Data extracted from a collection:
# # # #
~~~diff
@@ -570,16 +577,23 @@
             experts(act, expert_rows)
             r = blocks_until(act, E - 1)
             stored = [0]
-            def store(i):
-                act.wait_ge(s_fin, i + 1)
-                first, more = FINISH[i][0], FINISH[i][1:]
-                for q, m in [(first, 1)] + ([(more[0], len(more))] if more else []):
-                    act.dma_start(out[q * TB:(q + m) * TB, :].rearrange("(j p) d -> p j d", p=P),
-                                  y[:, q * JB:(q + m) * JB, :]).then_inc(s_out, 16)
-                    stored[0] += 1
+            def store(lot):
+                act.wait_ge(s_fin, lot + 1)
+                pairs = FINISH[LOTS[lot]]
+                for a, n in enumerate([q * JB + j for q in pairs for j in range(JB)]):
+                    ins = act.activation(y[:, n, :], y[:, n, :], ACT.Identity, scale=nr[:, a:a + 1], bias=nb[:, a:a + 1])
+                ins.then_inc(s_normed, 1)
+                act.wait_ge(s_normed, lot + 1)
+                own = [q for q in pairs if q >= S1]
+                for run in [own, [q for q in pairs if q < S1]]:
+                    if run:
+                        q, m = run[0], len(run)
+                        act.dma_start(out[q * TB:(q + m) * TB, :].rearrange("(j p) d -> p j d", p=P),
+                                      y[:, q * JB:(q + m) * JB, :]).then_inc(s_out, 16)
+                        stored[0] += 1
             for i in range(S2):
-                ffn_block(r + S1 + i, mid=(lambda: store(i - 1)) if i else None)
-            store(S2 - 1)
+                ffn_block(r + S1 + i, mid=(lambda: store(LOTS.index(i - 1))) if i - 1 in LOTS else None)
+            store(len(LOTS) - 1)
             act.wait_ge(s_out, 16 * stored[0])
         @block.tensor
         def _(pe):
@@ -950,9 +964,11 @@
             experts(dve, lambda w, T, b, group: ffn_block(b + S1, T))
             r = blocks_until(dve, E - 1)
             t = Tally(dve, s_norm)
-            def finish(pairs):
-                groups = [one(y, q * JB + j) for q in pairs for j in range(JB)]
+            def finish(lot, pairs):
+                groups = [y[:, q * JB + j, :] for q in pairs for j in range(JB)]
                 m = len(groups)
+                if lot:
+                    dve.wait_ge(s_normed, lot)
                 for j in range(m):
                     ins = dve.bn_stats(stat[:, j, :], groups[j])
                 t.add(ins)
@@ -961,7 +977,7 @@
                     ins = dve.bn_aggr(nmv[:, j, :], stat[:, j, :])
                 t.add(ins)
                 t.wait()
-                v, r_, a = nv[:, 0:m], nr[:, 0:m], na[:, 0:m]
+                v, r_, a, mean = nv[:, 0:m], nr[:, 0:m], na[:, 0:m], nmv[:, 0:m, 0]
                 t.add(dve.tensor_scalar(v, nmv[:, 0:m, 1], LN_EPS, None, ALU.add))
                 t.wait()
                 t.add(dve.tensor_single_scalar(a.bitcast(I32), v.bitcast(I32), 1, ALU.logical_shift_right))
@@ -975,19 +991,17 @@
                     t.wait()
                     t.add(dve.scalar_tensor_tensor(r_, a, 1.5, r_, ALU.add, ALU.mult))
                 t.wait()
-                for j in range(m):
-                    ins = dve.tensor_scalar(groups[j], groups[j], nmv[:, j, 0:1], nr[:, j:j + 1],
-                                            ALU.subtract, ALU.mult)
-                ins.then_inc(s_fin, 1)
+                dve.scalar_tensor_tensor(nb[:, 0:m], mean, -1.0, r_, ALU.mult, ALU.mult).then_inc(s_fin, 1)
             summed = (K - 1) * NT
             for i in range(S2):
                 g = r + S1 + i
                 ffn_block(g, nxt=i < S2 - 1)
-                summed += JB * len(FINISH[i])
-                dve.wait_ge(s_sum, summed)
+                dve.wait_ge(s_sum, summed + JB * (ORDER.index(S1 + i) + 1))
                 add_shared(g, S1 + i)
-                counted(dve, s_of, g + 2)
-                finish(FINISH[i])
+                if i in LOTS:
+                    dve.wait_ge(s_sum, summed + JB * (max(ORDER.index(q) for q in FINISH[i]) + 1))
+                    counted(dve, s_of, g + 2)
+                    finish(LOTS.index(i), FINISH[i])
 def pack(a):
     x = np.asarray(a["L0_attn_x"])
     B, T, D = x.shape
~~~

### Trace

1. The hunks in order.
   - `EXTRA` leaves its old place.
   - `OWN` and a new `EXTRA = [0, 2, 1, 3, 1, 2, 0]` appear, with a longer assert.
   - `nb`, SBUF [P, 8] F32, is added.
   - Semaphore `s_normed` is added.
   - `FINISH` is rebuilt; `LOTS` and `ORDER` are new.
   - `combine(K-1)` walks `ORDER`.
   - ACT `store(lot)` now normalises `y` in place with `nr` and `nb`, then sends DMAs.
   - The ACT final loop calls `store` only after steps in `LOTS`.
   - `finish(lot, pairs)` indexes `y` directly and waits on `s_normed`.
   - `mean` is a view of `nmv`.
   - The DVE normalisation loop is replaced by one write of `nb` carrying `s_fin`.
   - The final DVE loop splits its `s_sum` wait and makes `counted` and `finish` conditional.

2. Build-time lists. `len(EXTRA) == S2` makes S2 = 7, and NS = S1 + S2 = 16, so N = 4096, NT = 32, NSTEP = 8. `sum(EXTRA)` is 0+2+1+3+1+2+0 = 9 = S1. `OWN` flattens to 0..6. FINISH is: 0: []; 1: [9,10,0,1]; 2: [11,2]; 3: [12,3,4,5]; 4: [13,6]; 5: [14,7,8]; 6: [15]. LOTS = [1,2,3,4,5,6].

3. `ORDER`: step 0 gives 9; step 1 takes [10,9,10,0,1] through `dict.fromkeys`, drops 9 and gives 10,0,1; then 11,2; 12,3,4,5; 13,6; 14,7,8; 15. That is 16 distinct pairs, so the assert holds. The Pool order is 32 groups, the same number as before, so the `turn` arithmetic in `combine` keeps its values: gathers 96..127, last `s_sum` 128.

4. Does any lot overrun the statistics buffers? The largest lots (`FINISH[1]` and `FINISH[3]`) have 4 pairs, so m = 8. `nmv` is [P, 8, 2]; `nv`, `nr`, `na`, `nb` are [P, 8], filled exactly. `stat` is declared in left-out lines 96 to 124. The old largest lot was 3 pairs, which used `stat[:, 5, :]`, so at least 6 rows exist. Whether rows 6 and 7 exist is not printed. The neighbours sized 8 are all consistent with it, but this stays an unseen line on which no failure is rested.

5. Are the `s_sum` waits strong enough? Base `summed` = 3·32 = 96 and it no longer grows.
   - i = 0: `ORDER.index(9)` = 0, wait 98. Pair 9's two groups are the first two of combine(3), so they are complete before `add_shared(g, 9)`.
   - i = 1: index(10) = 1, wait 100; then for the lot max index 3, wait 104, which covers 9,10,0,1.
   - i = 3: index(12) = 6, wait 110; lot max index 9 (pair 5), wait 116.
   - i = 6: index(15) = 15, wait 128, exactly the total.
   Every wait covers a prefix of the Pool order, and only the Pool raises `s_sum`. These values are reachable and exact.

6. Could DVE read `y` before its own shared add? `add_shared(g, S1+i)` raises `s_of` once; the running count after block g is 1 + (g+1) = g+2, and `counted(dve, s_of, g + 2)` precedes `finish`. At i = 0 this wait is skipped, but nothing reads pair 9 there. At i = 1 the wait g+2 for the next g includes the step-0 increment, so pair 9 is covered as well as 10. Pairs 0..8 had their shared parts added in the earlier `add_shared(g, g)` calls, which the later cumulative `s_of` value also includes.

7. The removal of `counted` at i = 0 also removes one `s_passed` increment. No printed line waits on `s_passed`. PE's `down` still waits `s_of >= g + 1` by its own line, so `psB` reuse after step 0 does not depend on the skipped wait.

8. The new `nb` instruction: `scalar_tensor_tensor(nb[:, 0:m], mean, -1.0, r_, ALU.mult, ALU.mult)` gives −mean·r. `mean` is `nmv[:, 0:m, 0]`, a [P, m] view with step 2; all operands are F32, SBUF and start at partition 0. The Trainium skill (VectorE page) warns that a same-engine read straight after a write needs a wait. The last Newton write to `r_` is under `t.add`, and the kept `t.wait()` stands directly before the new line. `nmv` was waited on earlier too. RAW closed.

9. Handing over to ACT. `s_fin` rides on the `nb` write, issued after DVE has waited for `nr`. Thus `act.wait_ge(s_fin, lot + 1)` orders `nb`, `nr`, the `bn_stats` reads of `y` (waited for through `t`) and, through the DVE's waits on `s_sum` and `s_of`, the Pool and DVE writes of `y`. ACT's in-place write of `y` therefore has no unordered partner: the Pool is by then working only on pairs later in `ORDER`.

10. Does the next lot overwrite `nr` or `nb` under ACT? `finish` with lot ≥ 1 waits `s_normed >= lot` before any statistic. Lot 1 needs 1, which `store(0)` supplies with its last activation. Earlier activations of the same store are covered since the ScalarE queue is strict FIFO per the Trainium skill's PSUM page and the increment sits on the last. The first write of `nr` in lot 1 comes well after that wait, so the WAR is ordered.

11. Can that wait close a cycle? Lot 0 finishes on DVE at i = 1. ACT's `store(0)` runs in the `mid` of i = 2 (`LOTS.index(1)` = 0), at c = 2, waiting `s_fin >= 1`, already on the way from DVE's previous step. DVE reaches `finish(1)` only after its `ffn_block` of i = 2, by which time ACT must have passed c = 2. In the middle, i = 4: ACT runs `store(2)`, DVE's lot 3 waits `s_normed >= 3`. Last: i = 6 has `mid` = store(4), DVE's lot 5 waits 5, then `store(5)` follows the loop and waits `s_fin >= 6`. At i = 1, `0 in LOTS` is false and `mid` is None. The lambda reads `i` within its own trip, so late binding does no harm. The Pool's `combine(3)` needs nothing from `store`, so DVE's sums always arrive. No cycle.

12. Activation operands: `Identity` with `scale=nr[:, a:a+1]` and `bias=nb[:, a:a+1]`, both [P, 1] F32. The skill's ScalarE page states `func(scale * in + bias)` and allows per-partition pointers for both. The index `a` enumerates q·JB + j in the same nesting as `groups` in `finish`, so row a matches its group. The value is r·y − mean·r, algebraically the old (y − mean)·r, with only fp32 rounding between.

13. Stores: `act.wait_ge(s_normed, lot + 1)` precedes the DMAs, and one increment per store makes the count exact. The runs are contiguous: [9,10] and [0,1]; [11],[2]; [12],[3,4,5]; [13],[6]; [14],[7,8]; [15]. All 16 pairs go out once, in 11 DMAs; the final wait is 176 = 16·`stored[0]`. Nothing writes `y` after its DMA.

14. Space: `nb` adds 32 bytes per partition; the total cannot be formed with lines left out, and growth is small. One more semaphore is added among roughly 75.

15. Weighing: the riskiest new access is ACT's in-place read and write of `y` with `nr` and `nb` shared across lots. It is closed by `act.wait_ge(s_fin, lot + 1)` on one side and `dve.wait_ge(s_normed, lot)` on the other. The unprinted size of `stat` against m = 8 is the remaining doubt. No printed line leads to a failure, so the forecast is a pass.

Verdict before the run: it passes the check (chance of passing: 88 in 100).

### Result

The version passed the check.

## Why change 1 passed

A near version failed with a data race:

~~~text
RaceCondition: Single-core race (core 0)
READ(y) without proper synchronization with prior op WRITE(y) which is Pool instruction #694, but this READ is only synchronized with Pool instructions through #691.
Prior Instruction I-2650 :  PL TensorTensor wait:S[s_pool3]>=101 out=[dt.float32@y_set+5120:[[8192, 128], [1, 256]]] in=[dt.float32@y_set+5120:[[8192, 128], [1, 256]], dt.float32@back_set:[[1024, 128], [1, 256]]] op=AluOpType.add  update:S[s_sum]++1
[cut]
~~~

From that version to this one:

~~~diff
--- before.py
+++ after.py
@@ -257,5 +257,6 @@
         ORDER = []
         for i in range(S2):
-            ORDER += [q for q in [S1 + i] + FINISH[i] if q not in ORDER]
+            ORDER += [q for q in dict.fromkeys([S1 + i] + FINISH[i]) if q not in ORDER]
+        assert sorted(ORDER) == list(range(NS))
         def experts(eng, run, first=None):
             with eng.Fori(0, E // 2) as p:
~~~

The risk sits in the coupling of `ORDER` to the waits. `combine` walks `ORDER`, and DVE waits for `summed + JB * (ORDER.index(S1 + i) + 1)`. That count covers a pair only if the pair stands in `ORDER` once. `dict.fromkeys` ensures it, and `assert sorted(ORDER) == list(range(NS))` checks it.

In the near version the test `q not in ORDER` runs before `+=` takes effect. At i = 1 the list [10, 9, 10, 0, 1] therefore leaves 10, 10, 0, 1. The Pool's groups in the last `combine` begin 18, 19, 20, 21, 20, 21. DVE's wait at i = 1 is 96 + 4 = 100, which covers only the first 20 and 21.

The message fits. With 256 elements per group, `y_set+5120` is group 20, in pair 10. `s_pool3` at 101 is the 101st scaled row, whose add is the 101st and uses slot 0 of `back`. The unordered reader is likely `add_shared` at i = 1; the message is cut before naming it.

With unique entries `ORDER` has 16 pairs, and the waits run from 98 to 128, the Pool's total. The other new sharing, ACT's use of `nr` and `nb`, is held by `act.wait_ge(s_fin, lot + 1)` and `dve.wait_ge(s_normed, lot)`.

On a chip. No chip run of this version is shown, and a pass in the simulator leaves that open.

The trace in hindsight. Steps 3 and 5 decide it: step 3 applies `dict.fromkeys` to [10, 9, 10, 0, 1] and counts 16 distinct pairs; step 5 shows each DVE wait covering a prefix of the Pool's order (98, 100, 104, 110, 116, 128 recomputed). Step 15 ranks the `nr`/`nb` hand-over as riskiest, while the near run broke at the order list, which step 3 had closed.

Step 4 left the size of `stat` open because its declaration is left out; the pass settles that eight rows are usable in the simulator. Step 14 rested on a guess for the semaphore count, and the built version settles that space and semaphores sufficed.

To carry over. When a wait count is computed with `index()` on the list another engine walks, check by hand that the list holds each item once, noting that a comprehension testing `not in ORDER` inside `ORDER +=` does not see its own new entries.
# # # #
- [WORK ITEM]:
Of all the entries above, repeat only the lines from the line that has "- The ACT final" to the line that has "2. Build-time lists.", both lines included, exactly.

- [EXPECTED ANSWER]:
   - The ACT final loop calls `store` only after steps in `LOTS`.
   - `finish(lot, pairs)` indexes `y` directly and waits on `s_normed`.
   - `mean` is a view of `nmv`.
   - The DVE normalisation loop is replaced by one write of `nb` carrying `s_fin`.
   - The final DVE loop splits its `s_sum` wait and makes `counted` and `finish` conditional.

2. Build-time lists. `len(EXTRA) == S2` makes S2 = 7, and NS = S1 + S2 = 16, so N = 4096, NT = 32, NSTEP = 8. `sum(EXTRA)` is 0+2+1+3+1+2+0 = 9 = S1. `OWN` flattens to 0..6. FINISH is: 0: []; 1: [9,10,0,1]; 2: [11,2]; 3: [12,3,4,5]; 4: [13,6]; 5: [14,7,8]; 6: [15]. LOTS = [1,2,3,4,5,6].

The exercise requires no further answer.